Lilly precisa fazer um grande esforço para não fixar o olhar no braço do homem, que oscila para cima e para baixo. Mesmo agachado, usando a camisa de brim sem mangas e um colete acolchoado puído, Josh Lee Hamilton ostenta uma aparência imponente. Embora tenha o corpo de um jogador de futebol americano, ombros monolíticos, enormes coxas de tronco de árvore e um pescoço grosso, ele consegue se movimentar com bastante leveza. Seus olhos tristes de cílios longos e o semblante cortês, que enruga perpetuamente a fronte meio calva, transmitem um ar de inesperada ternura.

— Não é difícil… viu? — Ele demonstra de novo, e o bíceps tatuado, grande como uma pancetta, salta quando maneja o martelo imaginário. — Entende o que estou dizendo?

Lilly desvia os olhos discretamente do braço definido de Josh. Ela sente um ligeiro arrepio de culpa toda vez que repara em seus músculos, nas costas amplas, nos ombros largos. A despeito da quantidade de tempo que passam juntos nesse inferno na Terra, ao qual alguns georgianos estão chamando “a Mudança”, Lilly tem evitado escrupulosamente qualquer ligação íntima com Josh. Melhor manter o relacionamento platônico, fraterno, de melhores amigos, nada mais. Melhor ser estritamente prática… especialmente em meio a esta praga.

Mas isso não impede Lilly de lançar ao homenzarrão tímidos sorrisinhos dissimulados quando ele a chama de “garota” ou “boneca”… ou de deixá-lo ter um vislumbre do caractere chinês tatuado em seu cóccix à noite, quando está se acomodando no saco de dormir. Será que está dando falsas esperanças a ele? Que o está manipulando para obter proteção? As perguntas retóricas continuam sem resposta.

Para Lilly, as brasas do medo que ardem constantemente em suas entranhas cauterizaram todas as questões éticas e nuances de comportamento social. Na verdade, o medo a perseguira pela maior parte da vida — ela desenvolveu uma úlcera no ensino médio e teve de tomar medicamentos ansiolíticos durante a passagem malsucedida pelo Georgia Tech —, mas agora ele fervilha constantemente dentro dela.
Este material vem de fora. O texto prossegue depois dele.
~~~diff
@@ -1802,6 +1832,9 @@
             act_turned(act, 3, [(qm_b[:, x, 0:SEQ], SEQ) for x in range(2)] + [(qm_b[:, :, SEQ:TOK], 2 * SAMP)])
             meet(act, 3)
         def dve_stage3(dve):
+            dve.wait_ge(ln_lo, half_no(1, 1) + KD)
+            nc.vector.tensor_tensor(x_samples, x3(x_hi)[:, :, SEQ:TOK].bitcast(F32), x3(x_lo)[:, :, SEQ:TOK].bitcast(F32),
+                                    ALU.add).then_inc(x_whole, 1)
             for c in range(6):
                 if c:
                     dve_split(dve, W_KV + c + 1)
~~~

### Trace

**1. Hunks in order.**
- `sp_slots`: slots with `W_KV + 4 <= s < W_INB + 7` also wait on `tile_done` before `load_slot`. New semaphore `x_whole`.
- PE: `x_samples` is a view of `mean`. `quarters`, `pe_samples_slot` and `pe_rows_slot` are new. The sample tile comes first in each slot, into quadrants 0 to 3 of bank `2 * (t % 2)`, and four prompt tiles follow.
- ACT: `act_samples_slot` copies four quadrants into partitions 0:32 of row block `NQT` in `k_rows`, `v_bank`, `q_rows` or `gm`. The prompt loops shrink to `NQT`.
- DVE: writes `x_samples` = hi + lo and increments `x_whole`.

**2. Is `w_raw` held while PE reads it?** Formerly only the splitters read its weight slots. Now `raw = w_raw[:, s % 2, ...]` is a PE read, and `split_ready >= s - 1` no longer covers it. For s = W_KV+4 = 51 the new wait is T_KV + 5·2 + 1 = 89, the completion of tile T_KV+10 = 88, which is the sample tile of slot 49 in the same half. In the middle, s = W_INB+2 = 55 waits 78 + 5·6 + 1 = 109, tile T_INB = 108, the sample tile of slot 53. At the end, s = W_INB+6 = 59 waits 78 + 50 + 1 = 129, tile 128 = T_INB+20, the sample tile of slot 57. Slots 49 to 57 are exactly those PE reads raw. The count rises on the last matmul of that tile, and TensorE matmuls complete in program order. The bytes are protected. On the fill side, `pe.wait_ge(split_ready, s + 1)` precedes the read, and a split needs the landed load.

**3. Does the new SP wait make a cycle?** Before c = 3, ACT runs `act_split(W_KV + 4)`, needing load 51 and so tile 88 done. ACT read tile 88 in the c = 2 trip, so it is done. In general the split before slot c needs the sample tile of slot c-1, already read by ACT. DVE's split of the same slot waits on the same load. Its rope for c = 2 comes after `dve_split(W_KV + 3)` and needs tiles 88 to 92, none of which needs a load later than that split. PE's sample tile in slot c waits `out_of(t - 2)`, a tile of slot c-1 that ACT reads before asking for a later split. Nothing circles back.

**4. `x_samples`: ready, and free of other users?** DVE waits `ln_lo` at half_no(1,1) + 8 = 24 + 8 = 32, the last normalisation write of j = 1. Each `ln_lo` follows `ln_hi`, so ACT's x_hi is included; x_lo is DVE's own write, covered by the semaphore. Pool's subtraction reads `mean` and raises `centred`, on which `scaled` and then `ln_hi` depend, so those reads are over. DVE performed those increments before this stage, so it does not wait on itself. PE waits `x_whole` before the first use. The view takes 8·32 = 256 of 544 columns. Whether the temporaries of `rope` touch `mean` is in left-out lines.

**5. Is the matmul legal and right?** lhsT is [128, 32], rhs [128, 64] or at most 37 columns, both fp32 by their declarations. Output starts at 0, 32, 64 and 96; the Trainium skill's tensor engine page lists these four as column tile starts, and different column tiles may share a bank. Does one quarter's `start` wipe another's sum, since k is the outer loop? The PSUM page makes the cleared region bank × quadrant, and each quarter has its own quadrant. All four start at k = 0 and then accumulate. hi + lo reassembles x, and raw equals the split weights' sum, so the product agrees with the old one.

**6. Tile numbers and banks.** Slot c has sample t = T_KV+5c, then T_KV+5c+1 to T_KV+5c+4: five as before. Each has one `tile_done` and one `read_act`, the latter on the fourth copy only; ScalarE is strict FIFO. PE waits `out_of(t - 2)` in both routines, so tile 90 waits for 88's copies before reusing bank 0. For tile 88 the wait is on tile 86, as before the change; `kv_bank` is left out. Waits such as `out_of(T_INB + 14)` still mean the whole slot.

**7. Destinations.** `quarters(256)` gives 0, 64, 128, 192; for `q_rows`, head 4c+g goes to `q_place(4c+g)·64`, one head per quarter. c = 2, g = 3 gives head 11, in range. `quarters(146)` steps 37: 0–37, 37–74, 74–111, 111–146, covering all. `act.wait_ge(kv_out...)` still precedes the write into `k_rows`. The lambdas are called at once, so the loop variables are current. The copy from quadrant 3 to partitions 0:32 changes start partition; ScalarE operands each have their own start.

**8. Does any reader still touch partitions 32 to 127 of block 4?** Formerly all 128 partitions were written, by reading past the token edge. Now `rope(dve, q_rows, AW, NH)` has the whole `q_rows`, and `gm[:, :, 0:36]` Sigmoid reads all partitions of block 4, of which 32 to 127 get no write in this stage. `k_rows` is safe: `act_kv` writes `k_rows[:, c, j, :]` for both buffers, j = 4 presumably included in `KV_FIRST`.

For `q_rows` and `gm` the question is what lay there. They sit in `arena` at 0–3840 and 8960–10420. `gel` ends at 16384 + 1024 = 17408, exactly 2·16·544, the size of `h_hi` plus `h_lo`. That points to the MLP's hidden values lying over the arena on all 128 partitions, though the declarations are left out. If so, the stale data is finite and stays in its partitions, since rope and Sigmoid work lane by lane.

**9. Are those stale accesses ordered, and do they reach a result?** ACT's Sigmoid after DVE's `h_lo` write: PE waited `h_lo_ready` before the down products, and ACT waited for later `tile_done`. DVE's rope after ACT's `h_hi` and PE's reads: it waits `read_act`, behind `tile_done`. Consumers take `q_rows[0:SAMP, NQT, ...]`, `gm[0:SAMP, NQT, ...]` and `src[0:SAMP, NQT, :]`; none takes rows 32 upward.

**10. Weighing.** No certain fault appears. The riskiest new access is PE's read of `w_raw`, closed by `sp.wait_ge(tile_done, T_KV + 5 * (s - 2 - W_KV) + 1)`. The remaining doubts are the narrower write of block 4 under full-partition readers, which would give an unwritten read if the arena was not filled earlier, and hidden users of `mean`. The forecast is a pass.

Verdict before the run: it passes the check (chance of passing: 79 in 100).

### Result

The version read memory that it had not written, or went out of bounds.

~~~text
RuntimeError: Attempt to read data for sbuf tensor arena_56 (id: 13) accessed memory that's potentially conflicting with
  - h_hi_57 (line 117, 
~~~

O medo envenena seu sono, nubla os pensamentos, pressiona seu coração. O medo a obriga a fazer coisas.

Ela agarra o martelo com tanta força que as veias do pulso estremecem.

— Pelo amor de Deus, isso não é nenhum bicho de sete cabeças! — vocifera ela, conseguindo finalmente controlar o martelo e enfiar uma estaca no chão por pura raiva. Ela pega outra estaca. Vai até o canto oposto da lona e força a ponta de metal diretamente através do tecido e para dentro da terra, martelando furiosa e desenfreadamente, errando tantos golpes quanto acerta. O suor brota em seu pescoço e em sua testa. Ela martela sem parar. Ela perde o controle por um momento.

Finalmente, para, exausta, ofegante, molhada de suor.

— OK… Também dá para fazer desse jeito — diz Josh suavemente, levantando-se com um sorriso malicioso no rosto moreno cinzelado enquanto observa a meia dúzia de estacas que prende a lona ao chão. Lilly não diz nada.

Os zumbis, chegando despercebidos por entre as árvores a norte, estão a menos de cinco minutos de distância.

Nenhum dos outros sobreviventes, companheiros de Lilly Caul — que já são quase cem, e agrupam-se com relutância na tentativa de construir ali uma comunidade heterogênea —, percebe a desvantagem inevitável daquele terreno rural abandonado no qual ergueram suas tendas improvisadas.

À primeira vista, a propriedade parece ideal. Situada em uma área verdejante 80 quilômetros ao sul da cidade — uma área que, em média, produz milhões de alqueires de pêssegos, peras e maçãs anualmente —, a clareira fica em uma bacia natural de capim seco e terra compacta. Abandonado por seus antigos proprietários — provavelmente donos dos pomares próximos — o terreno é do tamanho de um campo de futebol. Estradas de cascalho rodeiam a propriedade. Ao longo dessas vias sinuosas erguem-se paredes densas e frondosas de pinheiros e carvalhos que se estendem pelas colinas.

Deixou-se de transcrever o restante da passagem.